Work task —
Only the lines below starting at the one that contains "new branch writing" and ending at the one that contains "the arithmetic holds." are to be reproduced, exactly and with both ends kept.

:: Task data

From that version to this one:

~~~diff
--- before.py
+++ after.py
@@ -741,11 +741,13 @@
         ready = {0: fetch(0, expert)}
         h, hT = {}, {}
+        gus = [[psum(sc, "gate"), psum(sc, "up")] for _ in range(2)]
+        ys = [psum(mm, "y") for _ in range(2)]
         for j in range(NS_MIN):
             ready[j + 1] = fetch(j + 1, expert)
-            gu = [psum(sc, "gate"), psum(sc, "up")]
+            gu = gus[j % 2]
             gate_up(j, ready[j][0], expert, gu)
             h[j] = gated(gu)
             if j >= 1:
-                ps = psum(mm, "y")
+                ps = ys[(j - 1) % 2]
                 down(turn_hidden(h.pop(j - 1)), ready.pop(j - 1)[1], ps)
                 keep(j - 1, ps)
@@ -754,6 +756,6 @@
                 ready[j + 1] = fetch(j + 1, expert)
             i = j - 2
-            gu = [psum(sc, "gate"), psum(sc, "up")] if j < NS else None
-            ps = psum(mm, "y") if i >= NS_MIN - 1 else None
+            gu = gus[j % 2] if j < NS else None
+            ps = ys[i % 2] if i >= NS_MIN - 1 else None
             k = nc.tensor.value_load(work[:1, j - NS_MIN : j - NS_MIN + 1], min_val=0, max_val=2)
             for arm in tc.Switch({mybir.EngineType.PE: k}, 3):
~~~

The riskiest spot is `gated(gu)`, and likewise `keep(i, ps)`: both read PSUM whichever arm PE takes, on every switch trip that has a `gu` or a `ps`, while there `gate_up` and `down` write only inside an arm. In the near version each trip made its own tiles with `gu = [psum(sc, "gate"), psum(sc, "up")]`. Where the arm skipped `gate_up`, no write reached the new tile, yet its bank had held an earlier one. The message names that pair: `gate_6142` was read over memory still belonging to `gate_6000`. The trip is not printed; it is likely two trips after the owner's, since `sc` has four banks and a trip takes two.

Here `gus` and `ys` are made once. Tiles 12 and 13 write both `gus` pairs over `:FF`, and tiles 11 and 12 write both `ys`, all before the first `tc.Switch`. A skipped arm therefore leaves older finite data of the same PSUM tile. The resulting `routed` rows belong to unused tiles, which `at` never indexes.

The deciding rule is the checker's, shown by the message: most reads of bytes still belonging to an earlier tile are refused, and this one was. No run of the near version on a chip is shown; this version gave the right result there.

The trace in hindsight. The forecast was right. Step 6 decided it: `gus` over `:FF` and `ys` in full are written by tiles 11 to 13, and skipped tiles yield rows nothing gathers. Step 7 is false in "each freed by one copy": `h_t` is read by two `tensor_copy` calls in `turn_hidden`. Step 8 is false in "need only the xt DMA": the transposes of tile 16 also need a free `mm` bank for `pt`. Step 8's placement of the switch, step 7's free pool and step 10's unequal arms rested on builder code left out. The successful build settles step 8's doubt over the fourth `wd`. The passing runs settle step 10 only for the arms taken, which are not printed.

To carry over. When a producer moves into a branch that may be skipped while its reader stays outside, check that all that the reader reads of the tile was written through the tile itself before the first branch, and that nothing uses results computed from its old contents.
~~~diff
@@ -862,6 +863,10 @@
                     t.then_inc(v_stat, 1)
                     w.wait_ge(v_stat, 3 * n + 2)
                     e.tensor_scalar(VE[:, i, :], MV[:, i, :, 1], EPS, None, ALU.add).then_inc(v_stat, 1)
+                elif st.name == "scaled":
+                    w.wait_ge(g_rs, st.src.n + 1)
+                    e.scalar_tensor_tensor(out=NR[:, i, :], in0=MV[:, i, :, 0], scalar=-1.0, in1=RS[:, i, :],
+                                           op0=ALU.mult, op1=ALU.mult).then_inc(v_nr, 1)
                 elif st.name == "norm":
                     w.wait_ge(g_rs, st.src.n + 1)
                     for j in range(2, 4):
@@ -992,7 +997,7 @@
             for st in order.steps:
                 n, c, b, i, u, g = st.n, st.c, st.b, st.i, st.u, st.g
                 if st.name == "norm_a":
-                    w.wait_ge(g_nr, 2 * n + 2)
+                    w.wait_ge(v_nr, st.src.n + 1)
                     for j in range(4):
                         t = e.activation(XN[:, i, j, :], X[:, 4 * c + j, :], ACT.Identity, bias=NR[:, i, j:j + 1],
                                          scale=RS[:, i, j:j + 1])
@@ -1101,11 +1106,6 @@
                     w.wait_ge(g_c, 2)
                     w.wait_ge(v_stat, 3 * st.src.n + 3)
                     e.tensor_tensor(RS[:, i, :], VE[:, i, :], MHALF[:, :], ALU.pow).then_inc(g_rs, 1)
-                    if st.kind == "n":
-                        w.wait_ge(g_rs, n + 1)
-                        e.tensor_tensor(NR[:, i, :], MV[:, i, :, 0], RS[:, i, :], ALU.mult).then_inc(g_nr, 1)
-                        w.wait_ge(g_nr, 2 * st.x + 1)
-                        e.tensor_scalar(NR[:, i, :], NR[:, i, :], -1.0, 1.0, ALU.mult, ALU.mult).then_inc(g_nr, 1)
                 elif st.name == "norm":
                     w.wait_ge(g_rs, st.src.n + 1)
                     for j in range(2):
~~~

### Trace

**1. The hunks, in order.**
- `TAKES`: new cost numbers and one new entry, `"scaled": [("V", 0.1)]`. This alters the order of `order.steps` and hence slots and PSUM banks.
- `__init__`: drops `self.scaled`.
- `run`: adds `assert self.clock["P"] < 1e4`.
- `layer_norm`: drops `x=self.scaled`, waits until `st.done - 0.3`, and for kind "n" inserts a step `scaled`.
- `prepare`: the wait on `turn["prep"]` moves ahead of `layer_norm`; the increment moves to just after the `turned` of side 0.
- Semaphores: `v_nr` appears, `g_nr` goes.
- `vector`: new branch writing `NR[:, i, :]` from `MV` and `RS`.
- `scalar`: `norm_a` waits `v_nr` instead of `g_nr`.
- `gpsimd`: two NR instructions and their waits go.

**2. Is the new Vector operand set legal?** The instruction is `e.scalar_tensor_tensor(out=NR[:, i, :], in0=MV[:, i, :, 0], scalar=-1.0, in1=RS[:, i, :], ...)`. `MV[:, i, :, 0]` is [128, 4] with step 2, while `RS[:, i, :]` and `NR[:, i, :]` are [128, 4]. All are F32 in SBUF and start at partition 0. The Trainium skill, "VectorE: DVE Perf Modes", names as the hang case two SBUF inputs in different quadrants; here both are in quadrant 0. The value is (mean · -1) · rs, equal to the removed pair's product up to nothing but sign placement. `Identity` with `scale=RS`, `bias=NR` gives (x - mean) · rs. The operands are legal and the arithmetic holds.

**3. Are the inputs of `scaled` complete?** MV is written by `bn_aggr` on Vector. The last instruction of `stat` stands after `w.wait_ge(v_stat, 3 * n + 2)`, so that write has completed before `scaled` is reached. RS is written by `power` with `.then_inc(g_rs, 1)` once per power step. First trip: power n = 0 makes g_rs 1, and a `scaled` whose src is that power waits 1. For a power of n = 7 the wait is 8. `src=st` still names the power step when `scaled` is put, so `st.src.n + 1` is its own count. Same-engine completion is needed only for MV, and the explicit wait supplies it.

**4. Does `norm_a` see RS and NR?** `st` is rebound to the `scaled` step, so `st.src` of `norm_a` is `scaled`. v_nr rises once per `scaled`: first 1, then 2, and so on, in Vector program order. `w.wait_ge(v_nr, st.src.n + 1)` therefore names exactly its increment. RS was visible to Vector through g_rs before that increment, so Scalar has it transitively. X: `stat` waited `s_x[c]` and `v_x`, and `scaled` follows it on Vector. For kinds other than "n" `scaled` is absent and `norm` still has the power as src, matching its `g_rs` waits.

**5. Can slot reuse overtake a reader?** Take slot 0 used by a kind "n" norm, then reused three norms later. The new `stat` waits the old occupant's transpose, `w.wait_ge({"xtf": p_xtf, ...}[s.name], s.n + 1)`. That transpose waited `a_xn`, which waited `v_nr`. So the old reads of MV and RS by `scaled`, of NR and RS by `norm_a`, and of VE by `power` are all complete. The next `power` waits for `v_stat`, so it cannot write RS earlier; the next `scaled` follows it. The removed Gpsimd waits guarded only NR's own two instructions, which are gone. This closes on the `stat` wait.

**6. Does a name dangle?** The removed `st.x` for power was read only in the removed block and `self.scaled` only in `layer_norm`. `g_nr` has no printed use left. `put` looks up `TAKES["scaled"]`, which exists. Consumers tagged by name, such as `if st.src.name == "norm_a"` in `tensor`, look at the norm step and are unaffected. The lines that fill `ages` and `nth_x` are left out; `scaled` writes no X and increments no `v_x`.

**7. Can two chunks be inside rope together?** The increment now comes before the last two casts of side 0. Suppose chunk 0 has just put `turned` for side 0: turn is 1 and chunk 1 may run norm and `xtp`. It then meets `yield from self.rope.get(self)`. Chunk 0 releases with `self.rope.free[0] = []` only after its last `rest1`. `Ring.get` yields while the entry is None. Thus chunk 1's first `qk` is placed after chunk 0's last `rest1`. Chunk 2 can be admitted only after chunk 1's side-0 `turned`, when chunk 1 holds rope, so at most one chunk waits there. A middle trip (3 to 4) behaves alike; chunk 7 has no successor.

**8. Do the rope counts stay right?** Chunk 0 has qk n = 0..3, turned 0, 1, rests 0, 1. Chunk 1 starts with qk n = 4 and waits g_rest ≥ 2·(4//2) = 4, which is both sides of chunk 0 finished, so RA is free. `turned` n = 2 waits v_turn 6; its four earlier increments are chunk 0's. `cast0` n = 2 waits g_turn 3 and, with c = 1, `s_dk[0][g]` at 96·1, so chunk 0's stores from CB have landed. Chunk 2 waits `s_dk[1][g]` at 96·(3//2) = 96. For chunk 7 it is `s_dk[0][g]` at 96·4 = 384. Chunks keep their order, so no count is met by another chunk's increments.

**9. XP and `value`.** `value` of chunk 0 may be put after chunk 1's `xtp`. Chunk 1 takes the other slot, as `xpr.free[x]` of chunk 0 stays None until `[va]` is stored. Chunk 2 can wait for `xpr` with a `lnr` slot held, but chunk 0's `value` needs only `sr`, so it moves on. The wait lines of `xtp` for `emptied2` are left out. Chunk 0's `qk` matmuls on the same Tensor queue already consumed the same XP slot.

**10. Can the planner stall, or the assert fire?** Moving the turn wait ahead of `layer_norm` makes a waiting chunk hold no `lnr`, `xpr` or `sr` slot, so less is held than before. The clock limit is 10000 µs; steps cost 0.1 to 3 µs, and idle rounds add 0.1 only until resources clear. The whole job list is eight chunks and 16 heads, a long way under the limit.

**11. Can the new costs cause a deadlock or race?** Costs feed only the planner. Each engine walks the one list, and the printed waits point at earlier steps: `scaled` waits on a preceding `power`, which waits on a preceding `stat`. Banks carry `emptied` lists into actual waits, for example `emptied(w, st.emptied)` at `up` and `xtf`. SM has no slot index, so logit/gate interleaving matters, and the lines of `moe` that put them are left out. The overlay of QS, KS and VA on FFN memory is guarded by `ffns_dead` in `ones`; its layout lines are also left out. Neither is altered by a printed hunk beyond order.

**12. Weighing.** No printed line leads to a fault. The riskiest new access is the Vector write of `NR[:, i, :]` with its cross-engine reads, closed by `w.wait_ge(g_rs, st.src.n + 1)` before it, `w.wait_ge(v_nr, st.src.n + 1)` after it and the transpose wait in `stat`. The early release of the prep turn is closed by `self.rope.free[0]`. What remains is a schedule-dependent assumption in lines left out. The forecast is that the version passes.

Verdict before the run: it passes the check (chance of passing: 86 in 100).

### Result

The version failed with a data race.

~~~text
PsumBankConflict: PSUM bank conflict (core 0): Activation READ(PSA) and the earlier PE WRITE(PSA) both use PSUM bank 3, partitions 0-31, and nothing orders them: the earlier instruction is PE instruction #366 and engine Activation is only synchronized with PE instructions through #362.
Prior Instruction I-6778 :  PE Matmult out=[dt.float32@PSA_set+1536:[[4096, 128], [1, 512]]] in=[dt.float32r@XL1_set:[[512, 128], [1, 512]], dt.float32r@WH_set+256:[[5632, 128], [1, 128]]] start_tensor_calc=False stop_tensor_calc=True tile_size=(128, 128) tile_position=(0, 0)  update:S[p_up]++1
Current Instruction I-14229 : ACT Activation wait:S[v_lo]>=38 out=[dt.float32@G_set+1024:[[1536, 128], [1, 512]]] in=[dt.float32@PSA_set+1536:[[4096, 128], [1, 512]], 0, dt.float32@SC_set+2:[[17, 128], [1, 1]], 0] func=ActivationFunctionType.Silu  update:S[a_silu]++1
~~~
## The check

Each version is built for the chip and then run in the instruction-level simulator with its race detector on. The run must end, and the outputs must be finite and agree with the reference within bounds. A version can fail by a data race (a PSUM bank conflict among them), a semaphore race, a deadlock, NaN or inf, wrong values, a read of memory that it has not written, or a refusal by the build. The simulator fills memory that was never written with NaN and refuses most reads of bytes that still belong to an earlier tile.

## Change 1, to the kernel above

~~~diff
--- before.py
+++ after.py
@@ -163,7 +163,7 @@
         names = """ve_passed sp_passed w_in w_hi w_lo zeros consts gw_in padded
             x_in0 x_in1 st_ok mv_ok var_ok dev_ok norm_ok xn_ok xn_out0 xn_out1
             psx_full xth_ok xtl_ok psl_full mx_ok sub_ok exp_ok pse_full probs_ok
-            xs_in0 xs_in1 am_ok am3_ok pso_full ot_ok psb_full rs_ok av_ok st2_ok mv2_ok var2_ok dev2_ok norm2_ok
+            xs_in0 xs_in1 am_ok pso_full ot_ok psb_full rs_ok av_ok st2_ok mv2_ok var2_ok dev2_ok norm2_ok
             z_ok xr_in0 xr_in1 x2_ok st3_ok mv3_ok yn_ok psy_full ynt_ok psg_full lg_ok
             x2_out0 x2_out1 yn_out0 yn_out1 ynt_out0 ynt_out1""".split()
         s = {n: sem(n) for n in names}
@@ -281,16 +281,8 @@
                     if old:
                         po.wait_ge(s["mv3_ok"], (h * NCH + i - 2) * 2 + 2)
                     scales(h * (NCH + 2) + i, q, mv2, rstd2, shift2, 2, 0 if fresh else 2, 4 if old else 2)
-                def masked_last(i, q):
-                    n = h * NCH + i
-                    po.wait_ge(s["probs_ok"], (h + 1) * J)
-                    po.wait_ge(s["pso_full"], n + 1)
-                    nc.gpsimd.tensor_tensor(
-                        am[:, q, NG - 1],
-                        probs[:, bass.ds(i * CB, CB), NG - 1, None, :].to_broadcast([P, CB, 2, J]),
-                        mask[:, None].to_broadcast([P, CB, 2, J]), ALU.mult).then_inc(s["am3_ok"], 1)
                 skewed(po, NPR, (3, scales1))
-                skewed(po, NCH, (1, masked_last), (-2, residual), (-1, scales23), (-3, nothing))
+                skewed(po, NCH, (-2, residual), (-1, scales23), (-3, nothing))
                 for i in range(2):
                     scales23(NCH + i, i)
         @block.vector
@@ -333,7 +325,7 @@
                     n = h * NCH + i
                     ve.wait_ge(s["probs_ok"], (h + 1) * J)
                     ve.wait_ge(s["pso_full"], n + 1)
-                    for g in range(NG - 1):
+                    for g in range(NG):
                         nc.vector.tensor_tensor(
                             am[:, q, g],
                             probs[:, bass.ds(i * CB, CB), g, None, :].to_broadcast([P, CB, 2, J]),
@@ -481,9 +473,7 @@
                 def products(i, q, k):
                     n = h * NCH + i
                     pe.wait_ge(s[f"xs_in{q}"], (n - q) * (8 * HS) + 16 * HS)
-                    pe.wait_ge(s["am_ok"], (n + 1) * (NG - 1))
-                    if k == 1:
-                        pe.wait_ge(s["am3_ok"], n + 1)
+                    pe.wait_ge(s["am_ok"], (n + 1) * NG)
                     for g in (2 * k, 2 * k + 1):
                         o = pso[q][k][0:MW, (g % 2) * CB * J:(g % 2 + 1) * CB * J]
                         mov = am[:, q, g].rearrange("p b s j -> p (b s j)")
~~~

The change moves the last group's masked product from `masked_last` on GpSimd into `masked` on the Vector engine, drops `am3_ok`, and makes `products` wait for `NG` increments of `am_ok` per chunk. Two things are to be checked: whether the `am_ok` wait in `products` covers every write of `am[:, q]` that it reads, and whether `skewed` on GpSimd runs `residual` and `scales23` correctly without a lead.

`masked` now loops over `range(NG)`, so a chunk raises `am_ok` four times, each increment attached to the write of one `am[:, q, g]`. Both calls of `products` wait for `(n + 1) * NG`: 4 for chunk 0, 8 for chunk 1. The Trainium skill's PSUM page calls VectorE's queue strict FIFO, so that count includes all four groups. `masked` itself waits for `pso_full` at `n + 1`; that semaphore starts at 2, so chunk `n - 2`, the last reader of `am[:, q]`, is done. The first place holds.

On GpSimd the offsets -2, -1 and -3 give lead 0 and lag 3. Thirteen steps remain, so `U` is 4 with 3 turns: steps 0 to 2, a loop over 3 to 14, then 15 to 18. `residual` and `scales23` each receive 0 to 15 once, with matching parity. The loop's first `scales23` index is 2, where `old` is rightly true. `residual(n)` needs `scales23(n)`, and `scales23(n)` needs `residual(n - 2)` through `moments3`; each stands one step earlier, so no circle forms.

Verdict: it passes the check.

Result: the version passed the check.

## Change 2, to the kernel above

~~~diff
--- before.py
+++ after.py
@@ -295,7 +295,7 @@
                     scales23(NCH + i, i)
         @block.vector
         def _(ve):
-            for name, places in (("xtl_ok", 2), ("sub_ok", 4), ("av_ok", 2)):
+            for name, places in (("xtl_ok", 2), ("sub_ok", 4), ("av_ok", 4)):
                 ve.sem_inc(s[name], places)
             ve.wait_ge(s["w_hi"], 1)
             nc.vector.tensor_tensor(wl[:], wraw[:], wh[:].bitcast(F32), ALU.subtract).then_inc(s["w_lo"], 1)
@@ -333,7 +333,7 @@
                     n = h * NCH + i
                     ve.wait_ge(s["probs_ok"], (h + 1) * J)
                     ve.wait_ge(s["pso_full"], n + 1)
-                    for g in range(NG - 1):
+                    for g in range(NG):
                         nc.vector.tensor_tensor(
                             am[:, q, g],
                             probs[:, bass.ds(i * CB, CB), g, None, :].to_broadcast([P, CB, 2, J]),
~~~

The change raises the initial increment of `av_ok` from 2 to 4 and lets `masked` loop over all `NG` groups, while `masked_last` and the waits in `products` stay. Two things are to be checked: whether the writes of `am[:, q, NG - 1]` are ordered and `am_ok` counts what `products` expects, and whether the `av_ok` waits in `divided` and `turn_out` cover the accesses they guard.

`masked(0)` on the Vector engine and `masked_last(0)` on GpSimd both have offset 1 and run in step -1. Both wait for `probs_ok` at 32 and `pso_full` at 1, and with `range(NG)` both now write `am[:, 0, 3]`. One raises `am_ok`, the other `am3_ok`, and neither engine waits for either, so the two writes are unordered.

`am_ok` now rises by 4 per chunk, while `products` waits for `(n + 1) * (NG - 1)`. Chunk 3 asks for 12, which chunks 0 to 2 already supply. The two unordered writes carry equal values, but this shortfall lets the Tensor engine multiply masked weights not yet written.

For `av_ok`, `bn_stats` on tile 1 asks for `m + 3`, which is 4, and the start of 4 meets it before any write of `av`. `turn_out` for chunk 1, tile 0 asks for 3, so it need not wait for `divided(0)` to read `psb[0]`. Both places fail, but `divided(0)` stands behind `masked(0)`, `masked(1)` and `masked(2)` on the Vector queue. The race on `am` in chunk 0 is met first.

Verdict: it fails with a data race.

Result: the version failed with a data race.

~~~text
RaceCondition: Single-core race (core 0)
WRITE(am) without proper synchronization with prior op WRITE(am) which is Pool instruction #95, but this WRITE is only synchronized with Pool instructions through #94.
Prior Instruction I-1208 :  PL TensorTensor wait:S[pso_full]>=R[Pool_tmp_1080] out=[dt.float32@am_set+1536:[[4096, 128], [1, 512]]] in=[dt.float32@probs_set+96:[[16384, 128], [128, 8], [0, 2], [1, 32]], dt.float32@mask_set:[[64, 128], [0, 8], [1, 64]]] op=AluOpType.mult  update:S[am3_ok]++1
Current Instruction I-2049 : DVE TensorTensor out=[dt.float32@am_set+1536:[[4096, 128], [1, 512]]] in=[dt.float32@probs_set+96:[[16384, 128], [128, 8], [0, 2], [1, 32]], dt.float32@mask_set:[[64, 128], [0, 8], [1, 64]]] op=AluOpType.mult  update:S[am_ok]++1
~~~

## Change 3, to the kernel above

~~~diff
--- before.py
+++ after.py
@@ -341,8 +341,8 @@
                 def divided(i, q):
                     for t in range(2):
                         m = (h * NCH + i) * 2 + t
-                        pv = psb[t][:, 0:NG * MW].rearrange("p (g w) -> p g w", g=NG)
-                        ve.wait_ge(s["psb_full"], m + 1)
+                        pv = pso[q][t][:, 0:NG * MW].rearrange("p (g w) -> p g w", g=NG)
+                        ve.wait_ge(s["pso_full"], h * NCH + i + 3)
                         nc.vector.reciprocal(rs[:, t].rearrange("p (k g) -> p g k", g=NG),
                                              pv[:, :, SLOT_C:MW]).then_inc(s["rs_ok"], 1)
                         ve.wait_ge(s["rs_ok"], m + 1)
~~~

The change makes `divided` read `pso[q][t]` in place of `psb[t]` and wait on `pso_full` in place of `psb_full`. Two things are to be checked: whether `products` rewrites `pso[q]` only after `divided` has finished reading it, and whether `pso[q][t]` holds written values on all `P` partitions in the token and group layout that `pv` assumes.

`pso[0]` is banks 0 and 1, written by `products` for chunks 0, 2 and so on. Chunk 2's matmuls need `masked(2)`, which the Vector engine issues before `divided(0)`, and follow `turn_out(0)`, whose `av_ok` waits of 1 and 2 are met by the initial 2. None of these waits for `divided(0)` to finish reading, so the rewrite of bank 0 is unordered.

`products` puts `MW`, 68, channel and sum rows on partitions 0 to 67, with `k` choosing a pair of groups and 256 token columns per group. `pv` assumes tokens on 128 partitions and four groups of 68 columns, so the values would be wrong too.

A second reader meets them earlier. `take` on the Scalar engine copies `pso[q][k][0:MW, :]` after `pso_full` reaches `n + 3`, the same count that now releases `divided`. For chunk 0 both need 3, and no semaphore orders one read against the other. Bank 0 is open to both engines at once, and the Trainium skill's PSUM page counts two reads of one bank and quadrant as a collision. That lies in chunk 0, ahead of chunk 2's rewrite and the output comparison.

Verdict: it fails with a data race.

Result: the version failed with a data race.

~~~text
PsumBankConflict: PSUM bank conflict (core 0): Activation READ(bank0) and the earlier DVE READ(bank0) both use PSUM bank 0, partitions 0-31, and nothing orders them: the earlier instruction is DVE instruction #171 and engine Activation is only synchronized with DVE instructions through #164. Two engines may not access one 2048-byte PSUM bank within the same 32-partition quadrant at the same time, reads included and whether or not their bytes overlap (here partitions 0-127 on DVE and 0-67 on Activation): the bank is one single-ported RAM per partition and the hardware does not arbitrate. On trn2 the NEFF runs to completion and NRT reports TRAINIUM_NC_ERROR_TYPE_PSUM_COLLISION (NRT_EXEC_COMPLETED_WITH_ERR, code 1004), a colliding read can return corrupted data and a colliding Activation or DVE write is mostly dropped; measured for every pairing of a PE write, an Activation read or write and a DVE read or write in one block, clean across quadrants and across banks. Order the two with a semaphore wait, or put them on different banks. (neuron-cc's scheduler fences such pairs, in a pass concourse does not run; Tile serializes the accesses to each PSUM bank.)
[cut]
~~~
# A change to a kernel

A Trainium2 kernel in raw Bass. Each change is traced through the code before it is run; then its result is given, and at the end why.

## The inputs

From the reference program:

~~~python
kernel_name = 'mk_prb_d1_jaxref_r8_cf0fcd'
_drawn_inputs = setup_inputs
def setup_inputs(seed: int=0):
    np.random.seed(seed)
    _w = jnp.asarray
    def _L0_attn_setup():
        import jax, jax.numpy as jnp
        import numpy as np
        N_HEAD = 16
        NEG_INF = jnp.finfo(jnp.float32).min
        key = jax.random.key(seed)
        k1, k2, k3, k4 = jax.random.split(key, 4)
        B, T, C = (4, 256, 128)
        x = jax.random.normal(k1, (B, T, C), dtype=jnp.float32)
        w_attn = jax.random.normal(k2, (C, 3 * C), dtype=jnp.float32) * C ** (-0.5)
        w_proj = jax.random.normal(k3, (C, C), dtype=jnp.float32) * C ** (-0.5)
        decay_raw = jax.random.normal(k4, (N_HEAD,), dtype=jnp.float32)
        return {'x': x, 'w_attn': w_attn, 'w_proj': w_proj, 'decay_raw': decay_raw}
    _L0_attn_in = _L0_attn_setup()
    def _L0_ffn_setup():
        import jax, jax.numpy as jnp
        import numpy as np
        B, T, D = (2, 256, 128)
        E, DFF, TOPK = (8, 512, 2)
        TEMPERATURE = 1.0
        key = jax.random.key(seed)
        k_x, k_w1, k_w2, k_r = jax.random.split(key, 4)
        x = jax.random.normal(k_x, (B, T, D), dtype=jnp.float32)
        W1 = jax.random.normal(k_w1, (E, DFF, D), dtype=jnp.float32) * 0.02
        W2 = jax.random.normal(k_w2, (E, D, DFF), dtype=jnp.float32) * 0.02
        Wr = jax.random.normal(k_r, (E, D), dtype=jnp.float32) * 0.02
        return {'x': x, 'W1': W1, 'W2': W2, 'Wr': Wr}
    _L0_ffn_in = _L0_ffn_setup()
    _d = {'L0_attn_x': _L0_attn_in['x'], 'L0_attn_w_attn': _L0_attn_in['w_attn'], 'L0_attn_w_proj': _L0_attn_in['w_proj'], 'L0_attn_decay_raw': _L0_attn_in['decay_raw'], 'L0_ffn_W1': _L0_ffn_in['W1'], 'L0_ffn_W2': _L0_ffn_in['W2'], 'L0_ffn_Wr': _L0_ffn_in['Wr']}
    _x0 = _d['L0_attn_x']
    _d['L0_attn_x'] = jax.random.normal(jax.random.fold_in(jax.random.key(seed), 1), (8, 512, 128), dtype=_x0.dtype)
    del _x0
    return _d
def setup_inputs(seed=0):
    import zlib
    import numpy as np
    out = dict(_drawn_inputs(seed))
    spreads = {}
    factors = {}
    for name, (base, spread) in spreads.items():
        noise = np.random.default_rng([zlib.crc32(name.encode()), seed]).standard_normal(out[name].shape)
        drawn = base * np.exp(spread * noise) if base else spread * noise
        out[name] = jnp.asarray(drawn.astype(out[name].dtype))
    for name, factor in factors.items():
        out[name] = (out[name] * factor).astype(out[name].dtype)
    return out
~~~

::::

Response —
- `vector`: new branch writing `NR[:, i, :]` from `MV` and `RS`.
- `scalar`: `norm_a` waits `v_nr` instead of `g_nr`.
- `gpsimd`: two NR instructions and their waits go.

**2. Is the new Vector operand set legal?** The instruction is `e.scalar_tensor_tensor(out=NR[:, i, :], in0=MV[:, i, :, 0], scalar=-1.0, in1=RS[:, i, :], ...)`. `MV[:, i, :, 0]` is [128, 4] with step 2, while `RS[:, i, :]` and `NR[:, i, :]` are [128, 4]. All are F32 in SBUF and start at partition 0. The Trainium skill, "VectorE: DVE Perf Modes", names as the hang case two SBUF inputs in different quadrants; here both are in quadrant 0. The value is (mean · -1) · rs, equal to the removed pair's product up to nothing but sign placement. `Identity` with `scale=RS`, `bias=NR` gives (x - mean) · rs. The operands are legal and the arithmetic holds.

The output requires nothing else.